Try it: The data below is to be output in full, unchanged.

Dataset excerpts
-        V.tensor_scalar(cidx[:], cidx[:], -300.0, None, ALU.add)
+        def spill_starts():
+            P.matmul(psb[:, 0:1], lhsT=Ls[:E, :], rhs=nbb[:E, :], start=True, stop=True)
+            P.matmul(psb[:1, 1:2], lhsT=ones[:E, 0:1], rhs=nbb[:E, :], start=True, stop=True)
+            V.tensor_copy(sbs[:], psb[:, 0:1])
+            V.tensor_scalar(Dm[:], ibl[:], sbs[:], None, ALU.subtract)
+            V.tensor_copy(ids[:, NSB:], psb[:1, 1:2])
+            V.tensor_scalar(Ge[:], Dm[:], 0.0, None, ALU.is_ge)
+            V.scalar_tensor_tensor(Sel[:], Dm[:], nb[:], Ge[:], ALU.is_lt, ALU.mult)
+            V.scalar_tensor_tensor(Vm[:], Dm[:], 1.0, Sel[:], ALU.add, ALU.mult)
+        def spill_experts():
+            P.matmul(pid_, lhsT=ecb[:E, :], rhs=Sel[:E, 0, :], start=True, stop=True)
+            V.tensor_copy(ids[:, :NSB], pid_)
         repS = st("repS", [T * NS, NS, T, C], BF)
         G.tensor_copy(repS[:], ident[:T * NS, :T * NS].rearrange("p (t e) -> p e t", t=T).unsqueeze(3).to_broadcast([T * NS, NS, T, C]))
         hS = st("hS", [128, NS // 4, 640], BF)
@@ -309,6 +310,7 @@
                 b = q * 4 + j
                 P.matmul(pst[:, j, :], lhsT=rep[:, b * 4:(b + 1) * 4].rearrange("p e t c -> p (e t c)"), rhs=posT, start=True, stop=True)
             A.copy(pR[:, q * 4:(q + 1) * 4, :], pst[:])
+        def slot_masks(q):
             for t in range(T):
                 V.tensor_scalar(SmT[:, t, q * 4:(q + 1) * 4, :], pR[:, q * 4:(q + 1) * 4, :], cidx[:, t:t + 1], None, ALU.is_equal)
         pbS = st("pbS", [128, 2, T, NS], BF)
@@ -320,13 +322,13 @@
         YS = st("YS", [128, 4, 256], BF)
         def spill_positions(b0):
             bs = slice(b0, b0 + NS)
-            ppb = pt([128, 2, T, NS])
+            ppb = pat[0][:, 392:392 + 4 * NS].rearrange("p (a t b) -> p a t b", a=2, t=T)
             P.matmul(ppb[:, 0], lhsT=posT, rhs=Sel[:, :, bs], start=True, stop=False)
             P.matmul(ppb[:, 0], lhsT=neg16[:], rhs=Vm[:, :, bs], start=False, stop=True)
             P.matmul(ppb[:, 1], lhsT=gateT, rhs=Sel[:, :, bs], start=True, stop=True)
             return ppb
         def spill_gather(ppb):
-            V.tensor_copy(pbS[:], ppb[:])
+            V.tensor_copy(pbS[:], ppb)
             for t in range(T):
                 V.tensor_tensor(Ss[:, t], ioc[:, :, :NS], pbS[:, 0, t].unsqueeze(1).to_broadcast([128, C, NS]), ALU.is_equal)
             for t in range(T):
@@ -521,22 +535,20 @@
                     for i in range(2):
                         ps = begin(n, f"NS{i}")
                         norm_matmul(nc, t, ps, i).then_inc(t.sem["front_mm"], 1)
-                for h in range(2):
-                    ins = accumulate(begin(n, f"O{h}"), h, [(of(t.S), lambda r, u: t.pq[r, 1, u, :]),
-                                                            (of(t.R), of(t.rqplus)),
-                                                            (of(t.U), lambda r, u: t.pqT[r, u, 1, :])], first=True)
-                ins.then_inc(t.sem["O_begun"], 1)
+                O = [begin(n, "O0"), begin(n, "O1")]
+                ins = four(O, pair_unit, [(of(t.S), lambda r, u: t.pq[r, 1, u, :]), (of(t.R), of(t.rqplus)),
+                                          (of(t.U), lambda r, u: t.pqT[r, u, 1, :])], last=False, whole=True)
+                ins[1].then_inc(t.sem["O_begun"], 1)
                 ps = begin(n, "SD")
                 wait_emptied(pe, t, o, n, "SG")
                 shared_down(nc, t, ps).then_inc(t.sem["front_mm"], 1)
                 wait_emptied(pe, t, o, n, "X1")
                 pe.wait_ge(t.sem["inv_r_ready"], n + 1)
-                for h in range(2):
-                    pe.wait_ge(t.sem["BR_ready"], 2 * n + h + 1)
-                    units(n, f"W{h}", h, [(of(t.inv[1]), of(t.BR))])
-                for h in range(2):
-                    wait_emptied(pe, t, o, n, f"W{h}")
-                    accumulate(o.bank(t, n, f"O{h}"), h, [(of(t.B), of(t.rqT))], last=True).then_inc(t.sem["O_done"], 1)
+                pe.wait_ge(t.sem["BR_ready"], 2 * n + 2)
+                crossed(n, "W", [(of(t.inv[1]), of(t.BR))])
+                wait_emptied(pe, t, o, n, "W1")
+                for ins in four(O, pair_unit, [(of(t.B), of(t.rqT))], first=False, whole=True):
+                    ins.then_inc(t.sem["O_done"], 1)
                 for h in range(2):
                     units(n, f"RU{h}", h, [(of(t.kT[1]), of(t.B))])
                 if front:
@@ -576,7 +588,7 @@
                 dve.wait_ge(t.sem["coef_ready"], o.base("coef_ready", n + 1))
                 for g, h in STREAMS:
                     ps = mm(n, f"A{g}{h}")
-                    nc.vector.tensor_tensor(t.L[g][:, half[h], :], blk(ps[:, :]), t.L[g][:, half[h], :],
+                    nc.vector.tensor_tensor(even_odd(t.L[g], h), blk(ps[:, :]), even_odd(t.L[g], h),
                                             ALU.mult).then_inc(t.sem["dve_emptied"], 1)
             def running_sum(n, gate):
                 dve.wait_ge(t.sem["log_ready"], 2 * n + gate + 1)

Task result:
-        V.tensor_scalar(cidx[:], cidx[:], -300.0, None, ALU.add)
+        def spill_starts():
+            P.matmul(psb[:, 0:1], lhsT=Ls[:E, :], rhs=nbb[:E, :], start=True, stop=True)
+            P.matmul(psb[:1, 1:2], lhsT=ones[:E, 0:1], rhs=nbb[:E, :], start=True, stop=True)
+            V.tensor_copy(sbs[:], psb[:, 0:1])
+            V.tensor_scalar(Dm[:], ibl[:], sbs[:], None, ALU.subtract)
+            V.tensor_copy(ids[:, NSB:], psb[:1, 1:2])
+            V.tensor_scalar(Ge[:], Dm[:], 0.0, None, ALU.is_ge)
+            V.scalar_tensor_tensor(Sel[:], Dm[:], nb[:], Ge[:], ALU.is_lt, ALU.mult)
+            V.scalar_tensor_tensor(Vm[:], Dm[:], 1.0, Sel[:], ALU.add, ALU.mult)
+        def spill_experts():
+            P.matmul(pid_, lhsT=ecb[:E, :], rhs=Sel[:E, 0, :], start=True, stop=True)
+            V.tensor_copy(ids[:, :NSB], pid_)
         repS = st("repS", [T * NS, NS, T, C], BF)
         G.tensor_copy(repS[:], ident[:T * NS, :T * NS].rearrange("p (t e) -> p e t", t=T).unsqueeze(3).to_broadcast([T * NS, NS, T, C]))
         hS = st("hS", [128, NS // 4, 640], BF)
@@ -309,6 +310,7 @@
                 b = q * 4 + j
                 P.matmul(pst[:, j, :], lhsT=rep[:, b * 4:(b + 1) * 4].rearrange("p e t c -> p (e t c)"), rhs=posT, start=True, stop=True)
             A.copy(pR[:, q * 4:(q + 1) * 4, :], pst[:])
+        def slot_masks(q):
             for t in range(T):
                 V.tensor_scalar(SmT[:, t, q * 4:(q + 1) * 4, :], pR[:, q * 4:(q + 1) * 4, :], cidx[:, t:t + 1], None, ALU.is_equal)
         pbS = st("pbS", [128, 2, T, NS], BF)
@@ -320,13 +322,13 @@
         YS = st("YS", [128, 4, 256], BF)
         def spill_positions(b0):
             bs = slice(b0, b0 + NS)
-            ppb = pt([128, 2, T, NS])
+            ppb = pat[0][:, 392:392 + 4 * NS].rearrange("p (a t b) -> p a t b", a=2, t=T)
             P.matmul(ppb[:, 0], lhsT=posT, rhs=Sel[:, :, bs], start=True, stop=False)
             P.matmul(ppb[:, 0], lhsT=neg16[:], rhs=Vm[:, :, bs], start=False, stop=True)
             P.matmul(ppb[:, 1], lhsT=gateT, rhs=Sel[:, :, bs], start=True, stop=True)
             return ppb
         def spill_gather(ppb):
-            V.tensor_copy(pbS[:], ppb[:])
+            V.tensor_copy(pbS[:], ppb)
             for t in range(T):
                 V.tensor_tensor(Ss[:, t], ioc[:, :, :NS], pbS[:, 0, t].unsqueeze(1).to_broadcast([128, C, NS]), ALU.is_equal)
             for t in range(T):
@@ -521,22 +535,20 @@
                     for i in range(2):
                         ps = begin(n, f"NS{i}")
                         norm_matmul(nc, t, ps, i).then_inc(t.sem["front_mm"], 1)
-                for h in range(2):
-                    ins = accumulate(begin(n, f"O{h}"), h, [(of(t.S), lambda r, u: t.pq[r, 1, u, :]),
-                                                            (of(t.R), of(t.rqplus)),
-                                                            (of(t.U), lambda r, u: t.pqT[r, u, 1, :])], first=True)
-                ins.then_inc(t.sem["O_begun"], 1)
+                O = [begin(n, "O0"), begin(n, "O1")]
+                ins = four(O, pair_unit, [(of(t.S), lambda r, u: t.pq[r, 1, u, :]), (of(t.R), of(t.rqplus)),
+                                          (of(t.U), lambda r, u: t.pqT[r, u, 1, :])], last=False, whole=True)
+                ins[1].then_inc(t.sem["O_begun"], 1)
                 ps = begin(n, "SD")
                 wait_emptied(pe, t, o, n, "SG")
                 shared_down(nc, t, ps).then_inc(t.sem["front_mm"], 1)
                 wait_emptied(pe, t, o, n, "X1")
                 pe.wait_ge(t.sem["inv_r_ready"], n + 1)
-                for h in range(2):
-                    pe.wait_ge(t.sem["BR_ready"], 2 * n + h + 1)
-                    units(n, f"W{h}", h, [(of(t.inv[1]), of(t.BR))])
-                for h in range(2):
-                    wait_emptied(pe, t, o, n, f"W{h}")
-                    accumulate(o.bank(t, n, f"O{h}"), h, [(of(t.B), of(t.rqT))], last=True).then_inc(t.sem["O_done"], 1)
+                pe.wait_ge(t.sem["BR_ready"], 2 * n + 2)
+                crossed(n, "W", [(of(t.inv[1]), of(t.BR))])
+                wait_emptied(pe, t, o, n, "W1")
+                for ins in four(O, pair_unit, [(of(t.B), of(t.rqT))], first=False, whole=True):
+                    ins.then_inc(t.sem["O_done"], 1)
                 for h in range(2):
                     units(n, f"RU{h}", h, [(of(t.kT[1]), of(t.B))])
                 if front:
@@ -576,7 +588,7 @@
                 dve.wait_ge(t.sem["coef_ready"], o.base("coef_ready", n + 1))
                 for g, h in STREAMS:
                     ps = mm(n, f"A{g}{h}")
-                    nc.vector.tensor_tensor(t.L[g][:, half[h], :], blk(ps[:, :]), t.L[g][:, half[h], :],
+                    nc.vector.tensor_tensor(even_odd(t.L[g], h), blk(ps[:, :]), even_odd(t.L[g], h),
                                             ALU.mult).then_inc(t.sem["dve_emptied"], 1)
             def running_sum(n, gate):
                 dve.wait_ge(t.sem["log_ready"], 2 * n + gate + 1)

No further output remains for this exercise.